[ il Mulino, Bologna 2014 ]
Si può vedere in questo libro piccolo ma ad alto peso specifico di Emanuele Coccia un esperimento, un’estensione coerente all’ambito etico (e alla cornice sociale delle grandi città), anche a costo di qualche «intelligente esagerazione», com’è stato scritto, delle conclusioni a cui Coccia era giunto nel libro precedente, La vita sensibile, del 2011. Lì Coccia costruiva, nella cornice di un pensiero dell’identità spiccatamente antisostanzialista, una «metafisica della veste» che vedeva il corpo anatomico immediatamente articolato con un secondo corpo, prostetico ornamentale e virtuale, fatto di oggetti. Questo corpo è la sede di una sorta di chiasma concettuale, perché in esso l’uomo si appropria dell’estraneo, ma anche aliena la propria intimità in un costume perfettamente pensabile e ripetibile senza quel sé che in un dato momento lo indossa. E se la vita può definirsi solo ricorrendo a questa dimensione supplementare che chiama in causa altri corpi, aggiungeva Coccia, allora la vita è definibile soltanto in termini etico-morali, e non ontologici.
Il nuovo libro riparte da qui, con lo stesso stile filosofico dai morbidi panneggi e dagli insistiti, talvolta perfino troppo, rovesciamenti concettuali chiusi da formule di sintesi sorprendenti e spesso felici. Riparte dagli oggetti in cui ci proiettiamo e che facciamo nostri, e si chiede quale sia oggi lo statuto di tutti questi oggetti; la risposta ovvia è che si tratta di merci. Se dunque noi cerchiamo il nostro ethos e il nostro bene, la nostra felicità, negli oggetti, allora la merce «è l’ultimo nome del bene»: il gesto fondamentale del libro sta nell’assumere non ironicamente e nello sviluppare questa posizione.
Il calligramma sulla copertina, e la riscrittura, con cui il libro prende avvio, degli incipit del Capitale e della Società dello spettacolo, dicono quanto sia importante anche per Coccia la natura di immagine con cui la merce, oggi come ieri, si presenta al popolo dei consumatori. Buona parte del libro è dedicata a descrivere il panorama urbano, e soprattutto quella che si potrebbe chiamare la pelle della città, i muri ricoperti dalle grandi insegne pubblicitarie. Non ha importanza, dice Coccia, che il mondo a cui le pubblicità sembrano riferirsi non esista (qui si percepisce bene l’insistenza sull’etica ai danni dell’ontologia), ciò che conta è che le pubblicità suggeriscano norme di comportamento o dettino stili di vita illustrando le merci come «intensità morali», capaci di muovere la nostra immaginazione.
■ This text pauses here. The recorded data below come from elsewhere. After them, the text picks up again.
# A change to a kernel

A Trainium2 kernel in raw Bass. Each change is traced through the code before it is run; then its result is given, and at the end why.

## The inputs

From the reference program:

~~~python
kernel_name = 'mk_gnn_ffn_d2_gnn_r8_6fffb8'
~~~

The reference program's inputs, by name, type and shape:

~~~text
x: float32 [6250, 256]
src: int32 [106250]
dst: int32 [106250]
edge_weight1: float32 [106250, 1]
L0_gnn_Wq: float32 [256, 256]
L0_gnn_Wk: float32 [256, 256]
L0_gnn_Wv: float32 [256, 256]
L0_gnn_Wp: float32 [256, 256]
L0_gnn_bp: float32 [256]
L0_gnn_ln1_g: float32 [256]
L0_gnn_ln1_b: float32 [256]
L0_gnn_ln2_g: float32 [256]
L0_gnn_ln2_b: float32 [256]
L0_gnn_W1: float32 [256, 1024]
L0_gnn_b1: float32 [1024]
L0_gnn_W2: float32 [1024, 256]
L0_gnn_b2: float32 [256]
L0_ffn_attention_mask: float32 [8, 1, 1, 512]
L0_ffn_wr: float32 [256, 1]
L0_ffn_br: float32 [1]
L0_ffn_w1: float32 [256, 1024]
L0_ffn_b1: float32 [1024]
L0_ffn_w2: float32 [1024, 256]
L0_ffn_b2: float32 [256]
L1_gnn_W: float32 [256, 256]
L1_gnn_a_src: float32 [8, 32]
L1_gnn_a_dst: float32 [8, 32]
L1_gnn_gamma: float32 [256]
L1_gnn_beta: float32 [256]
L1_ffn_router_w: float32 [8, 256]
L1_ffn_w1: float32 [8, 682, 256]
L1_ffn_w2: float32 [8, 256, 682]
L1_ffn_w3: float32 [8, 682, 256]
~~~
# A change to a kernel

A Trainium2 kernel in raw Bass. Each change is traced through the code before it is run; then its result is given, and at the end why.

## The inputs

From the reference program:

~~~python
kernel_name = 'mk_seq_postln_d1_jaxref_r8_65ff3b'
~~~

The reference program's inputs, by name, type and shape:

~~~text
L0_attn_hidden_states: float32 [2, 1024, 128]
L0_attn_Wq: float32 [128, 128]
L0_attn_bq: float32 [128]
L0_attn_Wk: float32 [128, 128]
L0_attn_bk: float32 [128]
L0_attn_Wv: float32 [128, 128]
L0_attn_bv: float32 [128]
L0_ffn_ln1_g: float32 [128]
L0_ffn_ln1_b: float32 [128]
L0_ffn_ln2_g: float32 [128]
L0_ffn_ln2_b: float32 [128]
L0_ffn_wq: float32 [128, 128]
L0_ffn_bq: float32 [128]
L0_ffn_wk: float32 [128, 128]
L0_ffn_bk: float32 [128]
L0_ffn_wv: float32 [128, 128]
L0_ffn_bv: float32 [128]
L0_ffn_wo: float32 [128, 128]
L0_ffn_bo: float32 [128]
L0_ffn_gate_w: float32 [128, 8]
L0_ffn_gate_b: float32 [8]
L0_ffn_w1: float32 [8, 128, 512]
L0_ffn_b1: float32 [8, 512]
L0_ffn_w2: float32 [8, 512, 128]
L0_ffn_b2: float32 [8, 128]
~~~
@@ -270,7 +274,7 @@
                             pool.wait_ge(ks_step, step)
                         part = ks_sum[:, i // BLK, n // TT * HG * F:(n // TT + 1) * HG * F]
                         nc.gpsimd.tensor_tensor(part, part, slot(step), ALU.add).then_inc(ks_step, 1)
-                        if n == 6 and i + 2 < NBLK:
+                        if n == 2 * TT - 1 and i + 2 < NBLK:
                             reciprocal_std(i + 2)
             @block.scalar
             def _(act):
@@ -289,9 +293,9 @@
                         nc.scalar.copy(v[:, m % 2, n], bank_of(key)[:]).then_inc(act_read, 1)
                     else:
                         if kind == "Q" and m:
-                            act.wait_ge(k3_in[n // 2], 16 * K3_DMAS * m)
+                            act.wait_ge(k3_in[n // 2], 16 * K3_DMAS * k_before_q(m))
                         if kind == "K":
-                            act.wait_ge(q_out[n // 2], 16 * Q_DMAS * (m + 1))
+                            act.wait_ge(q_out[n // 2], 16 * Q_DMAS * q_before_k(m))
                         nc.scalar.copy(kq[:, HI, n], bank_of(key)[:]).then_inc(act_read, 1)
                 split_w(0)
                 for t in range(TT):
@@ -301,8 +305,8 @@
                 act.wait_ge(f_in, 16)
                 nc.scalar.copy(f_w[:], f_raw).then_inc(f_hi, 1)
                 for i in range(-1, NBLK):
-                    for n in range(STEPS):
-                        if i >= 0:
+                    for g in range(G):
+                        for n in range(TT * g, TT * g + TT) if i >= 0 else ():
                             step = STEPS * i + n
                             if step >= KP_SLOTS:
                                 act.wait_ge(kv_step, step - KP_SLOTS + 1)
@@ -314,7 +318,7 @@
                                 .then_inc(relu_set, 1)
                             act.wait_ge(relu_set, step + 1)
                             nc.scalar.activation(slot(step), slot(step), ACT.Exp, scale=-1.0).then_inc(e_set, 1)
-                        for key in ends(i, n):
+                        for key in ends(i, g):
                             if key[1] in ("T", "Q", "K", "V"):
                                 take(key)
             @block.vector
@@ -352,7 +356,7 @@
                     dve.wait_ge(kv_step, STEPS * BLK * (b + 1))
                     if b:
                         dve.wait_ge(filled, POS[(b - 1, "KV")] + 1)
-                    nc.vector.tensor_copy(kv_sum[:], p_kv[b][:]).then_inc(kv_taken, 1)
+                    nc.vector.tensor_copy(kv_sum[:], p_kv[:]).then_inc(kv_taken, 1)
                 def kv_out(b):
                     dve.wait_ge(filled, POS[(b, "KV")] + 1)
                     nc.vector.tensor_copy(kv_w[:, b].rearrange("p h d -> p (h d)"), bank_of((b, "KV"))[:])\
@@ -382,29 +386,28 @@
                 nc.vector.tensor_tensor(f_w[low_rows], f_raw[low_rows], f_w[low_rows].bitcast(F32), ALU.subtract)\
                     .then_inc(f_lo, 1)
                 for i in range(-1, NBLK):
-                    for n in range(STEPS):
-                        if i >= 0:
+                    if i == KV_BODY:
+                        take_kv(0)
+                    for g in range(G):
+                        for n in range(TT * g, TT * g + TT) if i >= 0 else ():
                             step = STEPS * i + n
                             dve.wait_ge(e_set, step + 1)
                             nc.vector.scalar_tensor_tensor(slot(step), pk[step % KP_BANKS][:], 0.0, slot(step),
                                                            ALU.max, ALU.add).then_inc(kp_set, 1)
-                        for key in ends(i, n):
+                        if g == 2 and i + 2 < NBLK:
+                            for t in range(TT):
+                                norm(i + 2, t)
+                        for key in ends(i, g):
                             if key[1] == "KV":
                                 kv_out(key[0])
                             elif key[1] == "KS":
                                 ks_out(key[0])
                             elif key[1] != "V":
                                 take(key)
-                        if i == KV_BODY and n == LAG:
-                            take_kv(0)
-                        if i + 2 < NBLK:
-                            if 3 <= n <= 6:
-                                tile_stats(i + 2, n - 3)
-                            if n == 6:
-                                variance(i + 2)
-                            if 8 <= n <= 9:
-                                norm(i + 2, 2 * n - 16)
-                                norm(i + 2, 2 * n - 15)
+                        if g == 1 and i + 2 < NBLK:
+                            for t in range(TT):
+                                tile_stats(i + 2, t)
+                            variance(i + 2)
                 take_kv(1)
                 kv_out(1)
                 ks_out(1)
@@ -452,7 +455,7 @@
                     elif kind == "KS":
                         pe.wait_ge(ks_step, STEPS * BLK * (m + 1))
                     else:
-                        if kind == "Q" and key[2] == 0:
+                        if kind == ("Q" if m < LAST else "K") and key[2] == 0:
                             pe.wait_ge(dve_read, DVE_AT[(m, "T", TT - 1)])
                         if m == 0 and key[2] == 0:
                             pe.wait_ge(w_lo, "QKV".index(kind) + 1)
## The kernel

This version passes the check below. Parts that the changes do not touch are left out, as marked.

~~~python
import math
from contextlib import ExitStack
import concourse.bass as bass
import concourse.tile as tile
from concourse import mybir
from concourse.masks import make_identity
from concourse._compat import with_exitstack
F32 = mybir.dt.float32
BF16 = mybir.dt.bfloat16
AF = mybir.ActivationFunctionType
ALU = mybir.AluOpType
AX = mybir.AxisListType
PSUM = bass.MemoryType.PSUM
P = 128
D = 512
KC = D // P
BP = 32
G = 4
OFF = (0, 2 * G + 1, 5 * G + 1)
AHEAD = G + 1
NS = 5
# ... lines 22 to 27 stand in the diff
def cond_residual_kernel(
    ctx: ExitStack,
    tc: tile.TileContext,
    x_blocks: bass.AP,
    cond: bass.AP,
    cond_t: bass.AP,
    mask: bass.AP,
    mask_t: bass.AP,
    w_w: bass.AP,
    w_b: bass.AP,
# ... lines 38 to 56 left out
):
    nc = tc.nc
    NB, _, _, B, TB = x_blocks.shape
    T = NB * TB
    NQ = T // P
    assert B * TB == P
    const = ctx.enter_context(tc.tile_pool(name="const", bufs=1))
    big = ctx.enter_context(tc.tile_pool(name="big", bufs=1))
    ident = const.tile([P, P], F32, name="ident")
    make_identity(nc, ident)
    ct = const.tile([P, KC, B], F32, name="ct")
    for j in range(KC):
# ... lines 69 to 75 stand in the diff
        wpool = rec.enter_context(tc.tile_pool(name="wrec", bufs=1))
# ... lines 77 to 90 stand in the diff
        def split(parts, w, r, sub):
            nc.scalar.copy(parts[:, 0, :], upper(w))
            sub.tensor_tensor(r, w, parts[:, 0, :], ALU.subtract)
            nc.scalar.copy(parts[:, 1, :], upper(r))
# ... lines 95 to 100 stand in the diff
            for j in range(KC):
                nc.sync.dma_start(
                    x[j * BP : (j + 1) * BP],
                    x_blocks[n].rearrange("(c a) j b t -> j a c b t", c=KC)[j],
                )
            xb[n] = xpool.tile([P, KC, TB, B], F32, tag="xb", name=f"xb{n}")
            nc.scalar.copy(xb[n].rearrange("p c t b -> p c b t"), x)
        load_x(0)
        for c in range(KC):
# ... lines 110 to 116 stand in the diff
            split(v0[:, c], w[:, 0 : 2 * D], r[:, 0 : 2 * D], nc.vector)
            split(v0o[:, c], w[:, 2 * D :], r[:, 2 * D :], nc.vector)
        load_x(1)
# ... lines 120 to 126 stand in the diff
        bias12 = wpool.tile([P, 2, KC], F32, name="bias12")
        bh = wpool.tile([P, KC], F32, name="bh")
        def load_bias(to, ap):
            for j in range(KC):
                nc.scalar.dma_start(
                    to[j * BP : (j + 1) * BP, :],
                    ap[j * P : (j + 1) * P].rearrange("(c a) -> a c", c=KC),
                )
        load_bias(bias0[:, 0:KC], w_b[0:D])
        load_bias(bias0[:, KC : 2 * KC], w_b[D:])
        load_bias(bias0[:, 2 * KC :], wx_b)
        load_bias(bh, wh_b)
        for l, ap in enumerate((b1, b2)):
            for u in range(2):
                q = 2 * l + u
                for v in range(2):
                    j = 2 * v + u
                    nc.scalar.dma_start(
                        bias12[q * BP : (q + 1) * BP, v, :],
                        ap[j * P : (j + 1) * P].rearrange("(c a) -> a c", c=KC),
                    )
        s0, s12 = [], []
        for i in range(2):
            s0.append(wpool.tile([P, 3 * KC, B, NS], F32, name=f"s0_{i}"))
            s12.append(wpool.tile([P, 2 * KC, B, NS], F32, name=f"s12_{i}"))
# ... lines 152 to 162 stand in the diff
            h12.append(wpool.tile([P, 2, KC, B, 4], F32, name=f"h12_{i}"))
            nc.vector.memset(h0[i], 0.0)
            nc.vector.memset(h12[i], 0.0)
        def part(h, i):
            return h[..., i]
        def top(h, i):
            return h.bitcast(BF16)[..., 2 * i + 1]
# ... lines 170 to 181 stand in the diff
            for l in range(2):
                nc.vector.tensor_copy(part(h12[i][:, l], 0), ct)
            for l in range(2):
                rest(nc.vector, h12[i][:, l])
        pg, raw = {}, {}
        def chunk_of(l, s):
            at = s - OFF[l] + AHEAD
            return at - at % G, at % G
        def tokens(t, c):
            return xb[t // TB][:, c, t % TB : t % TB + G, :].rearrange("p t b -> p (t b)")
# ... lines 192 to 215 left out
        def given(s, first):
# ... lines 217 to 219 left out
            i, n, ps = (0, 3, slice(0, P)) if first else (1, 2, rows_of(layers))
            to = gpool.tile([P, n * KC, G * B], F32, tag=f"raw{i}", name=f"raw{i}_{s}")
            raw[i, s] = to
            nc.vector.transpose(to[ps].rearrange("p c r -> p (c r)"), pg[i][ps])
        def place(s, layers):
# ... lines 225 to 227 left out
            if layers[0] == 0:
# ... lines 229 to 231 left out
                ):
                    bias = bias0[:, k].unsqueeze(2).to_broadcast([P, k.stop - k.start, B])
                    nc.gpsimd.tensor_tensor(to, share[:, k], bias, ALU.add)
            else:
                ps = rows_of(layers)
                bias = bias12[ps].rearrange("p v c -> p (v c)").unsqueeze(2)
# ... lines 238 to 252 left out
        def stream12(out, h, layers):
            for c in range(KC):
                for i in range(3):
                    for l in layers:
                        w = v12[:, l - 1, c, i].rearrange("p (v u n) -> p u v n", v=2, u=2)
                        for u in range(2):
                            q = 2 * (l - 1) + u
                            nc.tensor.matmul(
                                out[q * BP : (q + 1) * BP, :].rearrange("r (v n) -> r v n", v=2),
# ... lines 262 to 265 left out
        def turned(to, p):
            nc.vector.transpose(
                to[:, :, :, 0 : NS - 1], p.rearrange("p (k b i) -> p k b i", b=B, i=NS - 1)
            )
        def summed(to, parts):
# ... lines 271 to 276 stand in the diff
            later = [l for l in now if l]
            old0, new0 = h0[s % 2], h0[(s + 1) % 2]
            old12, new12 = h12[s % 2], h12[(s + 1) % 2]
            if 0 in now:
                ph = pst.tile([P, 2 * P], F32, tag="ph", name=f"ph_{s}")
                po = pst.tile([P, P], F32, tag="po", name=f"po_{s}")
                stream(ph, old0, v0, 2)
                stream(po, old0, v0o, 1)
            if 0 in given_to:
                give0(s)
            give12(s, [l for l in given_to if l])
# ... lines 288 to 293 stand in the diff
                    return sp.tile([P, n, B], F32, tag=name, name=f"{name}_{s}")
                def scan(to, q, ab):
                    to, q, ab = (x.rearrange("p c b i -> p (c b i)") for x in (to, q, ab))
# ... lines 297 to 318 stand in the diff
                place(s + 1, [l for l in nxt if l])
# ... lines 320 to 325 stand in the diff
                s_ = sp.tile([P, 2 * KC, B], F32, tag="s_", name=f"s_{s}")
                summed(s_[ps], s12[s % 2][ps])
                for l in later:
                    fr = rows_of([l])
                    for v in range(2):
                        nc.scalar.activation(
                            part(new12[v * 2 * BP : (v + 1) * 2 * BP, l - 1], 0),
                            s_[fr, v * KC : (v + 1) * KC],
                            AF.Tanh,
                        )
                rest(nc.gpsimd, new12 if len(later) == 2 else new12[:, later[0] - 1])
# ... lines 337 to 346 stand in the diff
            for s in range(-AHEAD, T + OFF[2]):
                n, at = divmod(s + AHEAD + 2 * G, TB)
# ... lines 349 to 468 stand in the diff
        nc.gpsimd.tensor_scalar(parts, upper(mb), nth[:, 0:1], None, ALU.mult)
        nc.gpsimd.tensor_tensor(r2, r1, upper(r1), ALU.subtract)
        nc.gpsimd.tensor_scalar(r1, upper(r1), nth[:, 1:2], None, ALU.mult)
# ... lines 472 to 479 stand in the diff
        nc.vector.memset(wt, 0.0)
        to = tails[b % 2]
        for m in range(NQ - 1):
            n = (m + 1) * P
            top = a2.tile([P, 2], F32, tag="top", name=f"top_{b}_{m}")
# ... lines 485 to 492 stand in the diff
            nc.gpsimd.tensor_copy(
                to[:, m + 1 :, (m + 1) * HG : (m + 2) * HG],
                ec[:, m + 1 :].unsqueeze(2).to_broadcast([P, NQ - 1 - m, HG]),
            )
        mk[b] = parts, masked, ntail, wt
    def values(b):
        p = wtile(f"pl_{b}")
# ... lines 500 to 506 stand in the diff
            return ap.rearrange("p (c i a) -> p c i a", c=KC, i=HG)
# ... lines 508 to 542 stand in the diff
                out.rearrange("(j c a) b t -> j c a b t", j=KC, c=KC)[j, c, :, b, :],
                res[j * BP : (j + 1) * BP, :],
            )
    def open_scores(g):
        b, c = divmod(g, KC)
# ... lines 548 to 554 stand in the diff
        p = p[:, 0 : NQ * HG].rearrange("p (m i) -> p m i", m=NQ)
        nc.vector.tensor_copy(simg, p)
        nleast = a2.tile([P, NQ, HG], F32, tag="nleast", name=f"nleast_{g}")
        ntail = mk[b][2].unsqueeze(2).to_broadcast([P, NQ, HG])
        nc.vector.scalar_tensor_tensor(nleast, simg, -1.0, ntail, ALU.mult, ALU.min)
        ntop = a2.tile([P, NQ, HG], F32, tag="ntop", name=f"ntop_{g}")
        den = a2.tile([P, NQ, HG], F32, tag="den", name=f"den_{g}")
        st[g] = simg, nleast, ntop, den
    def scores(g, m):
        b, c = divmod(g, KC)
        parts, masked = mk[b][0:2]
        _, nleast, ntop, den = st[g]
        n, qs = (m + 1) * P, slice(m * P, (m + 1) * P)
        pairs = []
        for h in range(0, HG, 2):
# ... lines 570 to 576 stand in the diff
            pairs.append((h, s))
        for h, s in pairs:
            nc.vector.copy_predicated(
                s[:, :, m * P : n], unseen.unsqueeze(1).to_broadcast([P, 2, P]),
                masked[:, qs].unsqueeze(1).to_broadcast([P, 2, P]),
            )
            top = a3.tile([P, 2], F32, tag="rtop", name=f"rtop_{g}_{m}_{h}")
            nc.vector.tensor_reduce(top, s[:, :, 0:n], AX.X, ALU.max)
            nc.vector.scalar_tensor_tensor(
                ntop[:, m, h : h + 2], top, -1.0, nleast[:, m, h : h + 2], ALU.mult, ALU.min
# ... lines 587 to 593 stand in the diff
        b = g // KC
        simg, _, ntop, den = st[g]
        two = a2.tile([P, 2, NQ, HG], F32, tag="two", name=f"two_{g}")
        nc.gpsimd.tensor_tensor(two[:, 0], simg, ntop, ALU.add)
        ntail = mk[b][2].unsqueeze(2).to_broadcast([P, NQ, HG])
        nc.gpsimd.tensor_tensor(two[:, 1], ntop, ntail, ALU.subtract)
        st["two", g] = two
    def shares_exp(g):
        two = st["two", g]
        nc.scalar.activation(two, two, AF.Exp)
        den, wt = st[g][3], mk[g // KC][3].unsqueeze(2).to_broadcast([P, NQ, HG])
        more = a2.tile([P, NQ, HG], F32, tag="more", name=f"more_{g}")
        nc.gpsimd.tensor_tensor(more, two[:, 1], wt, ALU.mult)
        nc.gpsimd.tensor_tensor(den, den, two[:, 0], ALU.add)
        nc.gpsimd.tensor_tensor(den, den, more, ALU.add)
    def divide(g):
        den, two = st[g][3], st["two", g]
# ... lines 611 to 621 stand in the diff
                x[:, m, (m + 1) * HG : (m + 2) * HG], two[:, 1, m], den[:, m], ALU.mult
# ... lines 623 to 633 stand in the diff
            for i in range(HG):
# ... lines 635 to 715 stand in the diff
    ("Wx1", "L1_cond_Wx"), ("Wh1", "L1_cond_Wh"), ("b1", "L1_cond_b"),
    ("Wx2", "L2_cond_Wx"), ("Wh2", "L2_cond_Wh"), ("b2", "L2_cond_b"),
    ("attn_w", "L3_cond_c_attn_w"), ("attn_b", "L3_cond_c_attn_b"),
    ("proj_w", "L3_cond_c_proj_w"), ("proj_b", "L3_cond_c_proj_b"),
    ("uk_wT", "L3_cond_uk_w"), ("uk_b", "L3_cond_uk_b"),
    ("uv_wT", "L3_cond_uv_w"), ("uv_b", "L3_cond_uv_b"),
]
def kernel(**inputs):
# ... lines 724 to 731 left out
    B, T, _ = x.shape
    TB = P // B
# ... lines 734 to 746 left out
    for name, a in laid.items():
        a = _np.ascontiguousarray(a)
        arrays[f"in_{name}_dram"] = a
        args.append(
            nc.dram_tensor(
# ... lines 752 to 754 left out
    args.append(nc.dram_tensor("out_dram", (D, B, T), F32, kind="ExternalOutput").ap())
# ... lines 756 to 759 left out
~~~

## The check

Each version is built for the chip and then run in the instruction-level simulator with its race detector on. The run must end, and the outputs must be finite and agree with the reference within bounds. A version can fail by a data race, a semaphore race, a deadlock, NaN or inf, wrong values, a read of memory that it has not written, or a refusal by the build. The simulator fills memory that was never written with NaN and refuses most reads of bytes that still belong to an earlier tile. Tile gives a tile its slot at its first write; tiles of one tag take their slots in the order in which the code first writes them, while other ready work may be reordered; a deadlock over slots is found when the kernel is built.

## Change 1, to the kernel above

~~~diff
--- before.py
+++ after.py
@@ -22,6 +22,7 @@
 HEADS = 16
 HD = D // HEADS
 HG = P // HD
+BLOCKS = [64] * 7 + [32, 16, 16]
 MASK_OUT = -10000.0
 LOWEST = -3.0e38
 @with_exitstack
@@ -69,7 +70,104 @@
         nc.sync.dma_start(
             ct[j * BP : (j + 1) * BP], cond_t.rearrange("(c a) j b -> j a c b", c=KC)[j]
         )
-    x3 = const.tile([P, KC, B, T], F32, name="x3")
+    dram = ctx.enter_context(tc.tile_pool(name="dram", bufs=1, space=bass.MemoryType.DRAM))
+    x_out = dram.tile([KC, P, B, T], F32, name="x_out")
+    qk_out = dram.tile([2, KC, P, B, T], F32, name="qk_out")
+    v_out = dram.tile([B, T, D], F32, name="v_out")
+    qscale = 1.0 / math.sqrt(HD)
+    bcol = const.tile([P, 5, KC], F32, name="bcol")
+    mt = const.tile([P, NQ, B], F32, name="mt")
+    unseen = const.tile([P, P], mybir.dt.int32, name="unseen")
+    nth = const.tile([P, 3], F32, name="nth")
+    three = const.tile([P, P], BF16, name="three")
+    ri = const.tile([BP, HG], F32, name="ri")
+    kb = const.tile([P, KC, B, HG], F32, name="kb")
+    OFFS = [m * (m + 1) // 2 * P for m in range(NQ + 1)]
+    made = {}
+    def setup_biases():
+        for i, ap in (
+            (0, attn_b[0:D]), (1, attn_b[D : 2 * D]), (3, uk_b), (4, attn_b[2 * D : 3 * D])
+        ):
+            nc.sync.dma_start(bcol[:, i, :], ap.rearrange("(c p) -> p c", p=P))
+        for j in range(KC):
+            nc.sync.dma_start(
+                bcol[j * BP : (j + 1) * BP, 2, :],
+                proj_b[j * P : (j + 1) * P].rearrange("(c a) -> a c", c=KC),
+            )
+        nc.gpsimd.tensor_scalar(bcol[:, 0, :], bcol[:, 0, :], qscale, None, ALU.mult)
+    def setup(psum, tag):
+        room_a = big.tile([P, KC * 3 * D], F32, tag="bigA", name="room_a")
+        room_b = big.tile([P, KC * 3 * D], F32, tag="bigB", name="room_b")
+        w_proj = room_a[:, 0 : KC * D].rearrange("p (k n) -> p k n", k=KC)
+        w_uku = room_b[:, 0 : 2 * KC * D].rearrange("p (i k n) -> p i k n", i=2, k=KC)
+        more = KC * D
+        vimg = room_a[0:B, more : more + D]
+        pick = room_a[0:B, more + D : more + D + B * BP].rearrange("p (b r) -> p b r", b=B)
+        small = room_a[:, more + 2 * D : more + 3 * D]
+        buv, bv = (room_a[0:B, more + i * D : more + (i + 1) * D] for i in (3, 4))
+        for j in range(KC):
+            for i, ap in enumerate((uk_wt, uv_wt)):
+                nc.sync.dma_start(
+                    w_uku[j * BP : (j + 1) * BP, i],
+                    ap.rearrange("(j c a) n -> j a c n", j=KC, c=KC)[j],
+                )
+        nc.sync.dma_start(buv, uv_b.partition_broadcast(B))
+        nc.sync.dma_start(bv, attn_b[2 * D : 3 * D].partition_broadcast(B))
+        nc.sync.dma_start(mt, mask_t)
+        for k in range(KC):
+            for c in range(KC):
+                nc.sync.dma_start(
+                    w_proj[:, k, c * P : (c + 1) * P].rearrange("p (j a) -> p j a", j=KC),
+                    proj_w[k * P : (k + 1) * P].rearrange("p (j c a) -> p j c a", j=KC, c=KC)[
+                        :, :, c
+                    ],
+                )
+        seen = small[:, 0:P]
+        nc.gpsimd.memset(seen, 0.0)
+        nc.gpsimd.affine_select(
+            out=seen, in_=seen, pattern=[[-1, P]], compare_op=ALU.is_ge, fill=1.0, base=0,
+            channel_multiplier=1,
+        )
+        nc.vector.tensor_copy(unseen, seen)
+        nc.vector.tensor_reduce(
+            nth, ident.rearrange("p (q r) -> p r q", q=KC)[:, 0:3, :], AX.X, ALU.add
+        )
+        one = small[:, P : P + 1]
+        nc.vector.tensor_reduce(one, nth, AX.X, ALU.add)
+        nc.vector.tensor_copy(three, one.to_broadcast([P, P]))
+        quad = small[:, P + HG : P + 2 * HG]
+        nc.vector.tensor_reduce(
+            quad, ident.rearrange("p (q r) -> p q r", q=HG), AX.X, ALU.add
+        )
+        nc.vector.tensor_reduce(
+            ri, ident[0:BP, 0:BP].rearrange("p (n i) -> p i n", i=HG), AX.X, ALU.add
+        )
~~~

È un «catechismo anonimo» quello che ci si rivolge dai muri, la superficie animata della città, supporto inorganico che si fa medio di trasmissione in quella che l’autore chiama, con una delle sue formule più riuscite, «mineralogia dello spirito».
Secondo Coccia il fatto che proprio le merci abbiano sostituito dèi, eroi e cosa pubblica sui muri delle città non può essere casuale, e testimonia che la mercificazione degli oggetti non risponde solamente alla necessità di vendere. Il valore dell’oggetto-merce non scompare all’atto del suo acquisto. In uno dei passaggi più estremi, l’autore, in piena fedeltà al suo libro precedente, afferma che nel rapporto con le cose si condensa «l’intero essere al mondo dell’uomo»: nel consumo l’uomo «costruisce il proprio mondo», dando nel contempo evidenza alle categorie culturali che lo informano, e il rapporto con le cose contribuisce a cambiare il volto del mondo («cosmologia mobile» è dunque tale rapporto, con quel gusto della stilizzazione dell’eccesso che il lettore impara presto ad aspettarsi).
A un allargamento del quadro di ricerca corrisponderebbe probabilmente l’attenuazione di tesi che qui suonano un po’ perentorie. Ma studiare, mettendo la sordina ai molti giudizi negativi pronunciati dal pensiero novecentesco, la «morale integralmente intramondana» proposta dalla pubblicità e dal suo «paradiso di cose» è un tentativo che merita il più grande interesse.